--- Provided records ---

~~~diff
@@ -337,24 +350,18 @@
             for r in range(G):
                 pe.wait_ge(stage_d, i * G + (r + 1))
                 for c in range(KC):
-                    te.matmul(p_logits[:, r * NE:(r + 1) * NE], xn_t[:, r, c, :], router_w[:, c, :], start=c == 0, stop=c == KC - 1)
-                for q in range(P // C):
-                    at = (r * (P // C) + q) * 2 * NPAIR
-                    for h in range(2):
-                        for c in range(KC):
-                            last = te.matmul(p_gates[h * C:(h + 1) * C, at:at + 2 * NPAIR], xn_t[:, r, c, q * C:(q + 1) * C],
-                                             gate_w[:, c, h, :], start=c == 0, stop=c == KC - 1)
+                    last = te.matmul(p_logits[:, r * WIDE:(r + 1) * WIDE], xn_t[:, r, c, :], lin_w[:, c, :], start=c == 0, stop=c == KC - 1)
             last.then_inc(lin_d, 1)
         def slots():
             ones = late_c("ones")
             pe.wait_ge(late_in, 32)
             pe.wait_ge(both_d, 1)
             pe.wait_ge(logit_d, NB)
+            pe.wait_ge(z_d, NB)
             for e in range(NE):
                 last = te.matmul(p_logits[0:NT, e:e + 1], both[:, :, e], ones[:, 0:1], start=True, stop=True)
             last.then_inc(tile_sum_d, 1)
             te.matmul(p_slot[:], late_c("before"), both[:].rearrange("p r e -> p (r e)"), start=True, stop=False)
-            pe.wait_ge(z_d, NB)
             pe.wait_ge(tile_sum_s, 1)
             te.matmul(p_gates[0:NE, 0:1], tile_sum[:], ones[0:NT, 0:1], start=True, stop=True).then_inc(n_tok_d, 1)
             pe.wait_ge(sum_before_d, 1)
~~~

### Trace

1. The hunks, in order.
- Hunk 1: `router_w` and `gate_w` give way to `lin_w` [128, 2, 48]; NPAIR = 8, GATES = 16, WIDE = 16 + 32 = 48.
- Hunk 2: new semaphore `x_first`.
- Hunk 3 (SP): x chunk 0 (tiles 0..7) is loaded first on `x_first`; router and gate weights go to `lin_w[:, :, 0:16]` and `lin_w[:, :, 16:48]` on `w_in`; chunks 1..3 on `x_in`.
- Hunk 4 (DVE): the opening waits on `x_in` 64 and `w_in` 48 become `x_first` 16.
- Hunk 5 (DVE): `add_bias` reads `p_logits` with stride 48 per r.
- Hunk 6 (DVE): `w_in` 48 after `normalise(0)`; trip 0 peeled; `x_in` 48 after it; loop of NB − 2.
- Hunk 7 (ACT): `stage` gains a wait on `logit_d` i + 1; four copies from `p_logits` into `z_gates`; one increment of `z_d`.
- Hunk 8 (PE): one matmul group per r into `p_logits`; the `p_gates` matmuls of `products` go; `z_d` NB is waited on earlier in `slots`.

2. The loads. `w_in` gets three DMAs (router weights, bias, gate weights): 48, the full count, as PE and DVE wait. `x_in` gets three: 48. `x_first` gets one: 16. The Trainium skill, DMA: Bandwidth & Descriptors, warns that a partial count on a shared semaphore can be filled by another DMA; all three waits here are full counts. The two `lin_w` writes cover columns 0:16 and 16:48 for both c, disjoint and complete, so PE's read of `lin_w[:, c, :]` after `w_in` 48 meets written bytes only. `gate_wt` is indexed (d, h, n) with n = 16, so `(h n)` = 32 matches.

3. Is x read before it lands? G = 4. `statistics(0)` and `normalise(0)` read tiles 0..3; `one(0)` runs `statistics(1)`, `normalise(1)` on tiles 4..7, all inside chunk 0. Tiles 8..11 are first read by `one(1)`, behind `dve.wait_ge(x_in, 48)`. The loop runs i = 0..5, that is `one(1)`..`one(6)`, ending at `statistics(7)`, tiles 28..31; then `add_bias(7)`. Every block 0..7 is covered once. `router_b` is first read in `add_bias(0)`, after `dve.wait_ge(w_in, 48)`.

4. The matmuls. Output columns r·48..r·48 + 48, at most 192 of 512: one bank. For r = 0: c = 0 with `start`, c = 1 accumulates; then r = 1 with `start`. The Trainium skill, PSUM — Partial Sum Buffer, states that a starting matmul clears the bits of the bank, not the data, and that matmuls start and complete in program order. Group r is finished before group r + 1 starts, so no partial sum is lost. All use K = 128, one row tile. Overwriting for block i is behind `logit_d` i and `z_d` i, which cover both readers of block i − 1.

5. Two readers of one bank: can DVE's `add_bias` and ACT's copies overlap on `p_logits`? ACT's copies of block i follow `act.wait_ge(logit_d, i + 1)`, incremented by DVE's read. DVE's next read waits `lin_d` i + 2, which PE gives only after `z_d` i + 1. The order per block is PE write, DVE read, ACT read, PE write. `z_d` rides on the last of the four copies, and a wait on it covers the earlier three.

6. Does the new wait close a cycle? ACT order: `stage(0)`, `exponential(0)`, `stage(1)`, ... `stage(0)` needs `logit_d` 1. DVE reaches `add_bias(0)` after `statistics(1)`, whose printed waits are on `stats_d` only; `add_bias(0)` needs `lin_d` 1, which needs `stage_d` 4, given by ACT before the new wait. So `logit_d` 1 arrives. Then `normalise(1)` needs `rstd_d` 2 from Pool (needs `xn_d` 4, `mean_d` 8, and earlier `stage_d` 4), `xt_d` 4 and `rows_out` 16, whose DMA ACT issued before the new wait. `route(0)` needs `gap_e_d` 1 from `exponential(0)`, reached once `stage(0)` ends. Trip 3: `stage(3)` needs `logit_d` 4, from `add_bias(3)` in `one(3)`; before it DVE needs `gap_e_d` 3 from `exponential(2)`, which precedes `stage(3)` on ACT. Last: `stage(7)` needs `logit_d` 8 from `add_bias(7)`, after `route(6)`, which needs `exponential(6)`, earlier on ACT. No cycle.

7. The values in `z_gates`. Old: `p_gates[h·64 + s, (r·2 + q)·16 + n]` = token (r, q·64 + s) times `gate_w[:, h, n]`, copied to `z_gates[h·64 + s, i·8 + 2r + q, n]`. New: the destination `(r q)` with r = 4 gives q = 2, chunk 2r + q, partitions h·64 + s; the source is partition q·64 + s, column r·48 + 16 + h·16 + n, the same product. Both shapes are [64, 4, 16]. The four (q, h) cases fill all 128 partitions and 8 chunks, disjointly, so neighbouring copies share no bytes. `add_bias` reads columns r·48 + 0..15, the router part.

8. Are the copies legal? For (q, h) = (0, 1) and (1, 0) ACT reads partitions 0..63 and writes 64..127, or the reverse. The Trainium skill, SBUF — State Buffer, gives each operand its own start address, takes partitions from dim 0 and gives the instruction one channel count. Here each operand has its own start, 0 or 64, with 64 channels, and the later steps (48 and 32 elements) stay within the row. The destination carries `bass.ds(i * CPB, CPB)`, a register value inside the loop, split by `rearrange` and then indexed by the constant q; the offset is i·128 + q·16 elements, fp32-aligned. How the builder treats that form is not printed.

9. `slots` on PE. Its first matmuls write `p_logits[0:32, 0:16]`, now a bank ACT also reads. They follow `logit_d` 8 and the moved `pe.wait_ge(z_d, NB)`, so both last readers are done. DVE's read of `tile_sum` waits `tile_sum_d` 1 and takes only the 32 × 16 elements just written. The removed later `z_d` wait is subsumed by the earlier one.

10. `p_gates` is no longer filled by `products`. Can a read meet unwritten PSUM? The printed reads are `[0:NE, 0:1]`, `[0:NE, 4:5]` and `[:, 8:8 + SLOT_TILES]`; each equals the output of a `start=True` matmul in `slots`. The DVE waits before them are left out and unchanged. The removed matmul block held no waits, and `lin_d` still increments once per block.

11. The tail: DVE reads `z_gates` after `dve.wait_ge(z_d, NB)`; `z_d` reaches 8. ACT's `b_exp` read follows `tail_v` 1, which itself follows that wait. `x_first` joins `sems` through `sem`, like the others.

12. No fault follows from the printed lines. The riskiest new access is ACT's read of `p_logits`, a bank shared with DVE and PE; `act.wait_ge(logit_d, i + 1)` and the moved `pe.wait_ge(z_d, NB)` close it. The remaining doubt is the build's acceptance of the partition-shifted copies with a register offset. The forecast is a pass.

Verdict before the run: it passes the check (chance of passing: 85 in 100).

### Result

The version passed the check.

---

Exercise instructions:
Write out each line above with the word "chunks".

Expected answer:
- Hunk 3 (SP): x chunk 0 (tiles 0..7) is loaded first on `x_first`; router and gate weights go to `lin_w[:, :, 0:16]` and `lin_w[:, :, 16:48]` on `w_in`; chunks 1..3 on `x_in`.
7. The values in `z_gates`. Old: `p_gates[h·64 + s, (r·2 + q)·16 + n]` = token (r, q·64 + s) times `gate_w[:, h, n]`, copied to `z_gates[h·64 + s, i·8 + 2r + q, n]`. New: the destination `(r q)` with r = 4 gives q = 2, chunk 2r + q, partitions h·64 + s; the source is partition q·64 + s, column r·48 + 16 + h·16 + n, the same product. Both shapes are [64, 4, 16]. The four (q, h) cases fill all 128 partitions and 8 chunks, disjointly, so neighbouring copies share no bytes. `add_bias` reads columns r·48 + 0..15, the router part.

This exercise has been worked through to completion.